Polytetrafluoroethylene (PTFE) has not only a low coefficient of friction but also a high wear rate. Numerous studies investigating the possibility of reducing wear and the mechanisms of deformation have been conducted using experimental and computational studies. In this paper the deformation and mechanical failure of single chains and bulk PTFE are investigated using molecular dynamics (MD). Due to the length scale limitations of the model that MD simulations can investigate, a coarse-grained model is developed and PTFE particles of varying densities are generated to investigate their mechanical properties at the microscale.
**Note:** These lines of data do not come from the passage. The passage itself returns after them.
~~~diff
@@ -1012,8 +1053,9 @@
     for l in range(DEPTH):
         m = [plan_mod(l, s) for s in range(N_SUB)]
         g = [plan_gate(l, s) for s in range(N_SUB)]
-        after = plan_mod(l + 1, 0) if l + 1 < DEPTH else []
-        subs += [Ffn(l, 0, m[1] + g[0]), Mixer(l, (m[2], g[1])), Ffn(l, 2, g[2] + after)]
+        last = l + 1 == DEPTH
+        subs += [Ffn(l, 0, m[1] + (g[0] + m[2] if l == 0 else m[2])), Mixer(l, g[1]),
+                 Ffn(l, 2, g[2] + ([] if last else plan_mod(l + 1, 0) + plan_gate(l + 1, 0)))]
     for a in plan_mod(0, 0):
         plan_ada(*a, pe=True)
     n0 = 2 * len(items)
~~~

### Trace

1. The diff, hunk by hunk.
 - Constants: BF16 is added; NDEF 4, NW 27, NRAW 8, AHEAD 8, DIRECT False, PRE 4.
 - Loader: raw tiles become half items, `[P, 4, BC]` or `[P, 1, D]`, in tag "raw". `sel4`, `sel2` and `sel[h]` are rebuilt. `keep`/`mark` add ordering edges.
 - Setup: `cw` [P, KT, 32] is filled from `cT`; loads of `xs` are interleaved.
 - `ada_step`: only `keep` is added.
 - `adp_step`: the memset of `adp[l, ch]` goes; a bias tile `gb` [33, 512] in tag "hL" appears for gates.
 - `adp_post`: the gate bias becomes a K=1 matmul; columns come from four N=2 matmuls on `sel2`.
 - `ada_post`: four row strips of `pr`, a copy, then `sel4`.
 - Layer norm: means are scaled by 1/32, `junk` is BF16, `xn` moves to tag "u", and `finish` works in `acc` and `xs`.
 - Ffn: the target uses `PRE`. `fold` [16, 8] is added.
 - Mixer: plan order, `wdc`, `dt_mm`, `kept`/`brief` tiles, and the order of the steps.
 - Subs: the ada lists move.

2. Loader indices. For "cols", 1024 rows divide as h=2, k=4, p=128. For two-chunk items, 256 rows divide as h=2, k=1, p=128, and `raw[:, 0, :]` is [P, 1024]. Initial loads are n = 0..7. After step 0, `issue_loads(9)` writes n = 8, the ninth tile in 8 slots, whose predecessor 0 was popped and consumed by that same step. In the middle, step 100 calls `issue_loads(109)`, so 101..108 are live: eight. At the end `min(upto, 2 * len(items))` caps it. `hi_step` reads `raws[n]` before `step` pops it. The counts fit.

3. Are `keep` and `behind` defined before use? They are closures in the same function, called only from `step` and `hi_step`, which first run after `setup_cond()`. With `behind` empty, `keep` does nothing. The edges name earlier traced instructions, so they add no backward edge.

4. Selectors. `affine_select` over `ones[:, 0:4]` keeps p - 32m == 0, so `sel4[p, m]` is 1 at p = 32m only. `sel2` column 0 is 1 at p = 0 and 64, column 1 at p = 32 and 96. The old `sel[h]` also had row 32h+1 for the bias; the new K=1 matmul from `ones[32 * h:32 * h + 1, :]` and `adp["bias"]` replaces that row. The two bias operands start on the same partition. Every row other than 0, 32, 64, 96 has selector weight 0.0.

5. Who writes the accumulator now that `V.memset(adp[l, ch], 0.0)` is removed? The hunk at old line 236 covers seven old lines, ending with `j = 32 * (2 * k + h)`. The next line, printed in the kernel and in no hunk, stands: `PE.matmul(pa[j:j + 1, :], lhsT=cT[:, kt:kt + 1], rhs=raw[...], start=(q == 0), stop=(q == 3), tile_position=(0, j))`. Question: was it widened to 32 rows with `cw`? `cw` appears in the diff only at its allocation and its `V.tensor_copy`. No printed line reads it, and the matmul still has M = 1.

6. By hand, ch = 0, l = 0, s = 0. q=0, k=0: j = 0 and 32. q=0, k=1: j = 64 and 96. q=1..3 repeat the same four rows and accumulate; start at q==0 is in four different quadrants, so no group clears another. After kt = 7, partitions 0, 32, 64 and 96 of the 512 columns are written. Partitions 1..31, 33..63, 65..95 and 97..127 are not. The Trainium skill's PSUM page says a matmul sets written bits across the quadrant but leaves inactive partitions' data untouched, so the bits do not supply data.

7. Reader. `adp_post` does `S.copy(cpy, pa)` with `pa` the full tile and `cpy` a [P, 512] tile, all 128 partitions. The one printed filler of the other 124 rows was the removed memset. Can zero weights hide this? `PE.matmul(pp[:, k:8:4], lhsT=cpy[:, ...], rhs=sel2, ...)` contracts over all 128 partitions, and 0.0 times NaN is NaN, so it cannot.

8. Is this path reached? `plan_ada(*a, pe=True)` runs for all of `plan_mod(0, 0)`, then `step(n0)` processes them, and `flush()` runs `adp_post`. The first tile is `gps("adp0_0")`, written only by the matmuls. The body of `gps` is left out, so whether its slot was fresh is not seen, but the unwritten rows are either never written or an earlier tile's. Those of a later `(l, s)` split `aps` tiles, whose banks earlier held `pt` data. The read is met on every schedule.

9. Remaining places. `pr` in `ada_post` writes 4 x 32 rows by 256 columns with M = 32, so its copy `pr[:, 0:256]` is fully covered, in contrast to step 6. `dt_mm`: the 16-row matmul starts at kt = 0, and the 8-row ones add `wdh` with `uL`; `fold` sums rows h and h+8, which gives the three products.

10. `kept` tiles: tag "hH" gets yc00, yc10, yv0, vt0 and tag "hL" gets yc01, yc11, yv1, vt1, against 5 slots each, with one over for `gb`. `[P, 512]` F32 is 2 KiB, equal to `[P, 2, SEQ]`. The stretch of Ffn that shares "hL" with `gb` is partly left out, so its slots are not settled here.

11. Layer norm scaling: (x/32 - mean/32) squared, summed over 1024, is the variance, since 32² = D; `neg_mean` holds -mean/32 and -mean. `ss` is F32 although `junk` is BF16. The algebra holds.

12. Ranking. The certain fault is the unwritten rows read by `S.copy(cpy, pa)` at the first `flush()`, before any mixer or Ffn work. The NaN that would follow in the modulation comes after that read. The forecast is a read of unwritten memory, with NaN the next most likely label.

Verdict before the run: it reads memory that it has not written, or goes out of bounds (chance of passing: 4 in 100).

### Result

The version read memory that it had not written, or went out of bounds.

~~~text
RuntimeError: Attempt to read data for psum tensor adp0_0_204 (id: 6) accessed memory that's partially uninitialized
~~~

The coarse-grained potential parameters and coarse-grained model of PTFE are derived from first principles based ReaxFF simulations and are then used to investigate the microscale mechanical properties of PTFE. The MD study indicates that temperature has a pronounced effect on the maximum strength of a single chain, the elastic modulus is dependent on chain length, and chains shorter than 100 angstrom have an increase in maximum strength. During indentation and scratch the frictional coefficient of bulk PTFE is dependent on the direction of the scratch on the PTFE substrate. The coarse-grained PTFE simulations show that indentation force is dependent on the density of PTFE, and the smoother the surface of the particle the lower the coefficient of friction. The coarse-grained model that connects the atomic and macroscales of PTFE will lead to a direct comparison with experimental PTFE thin films.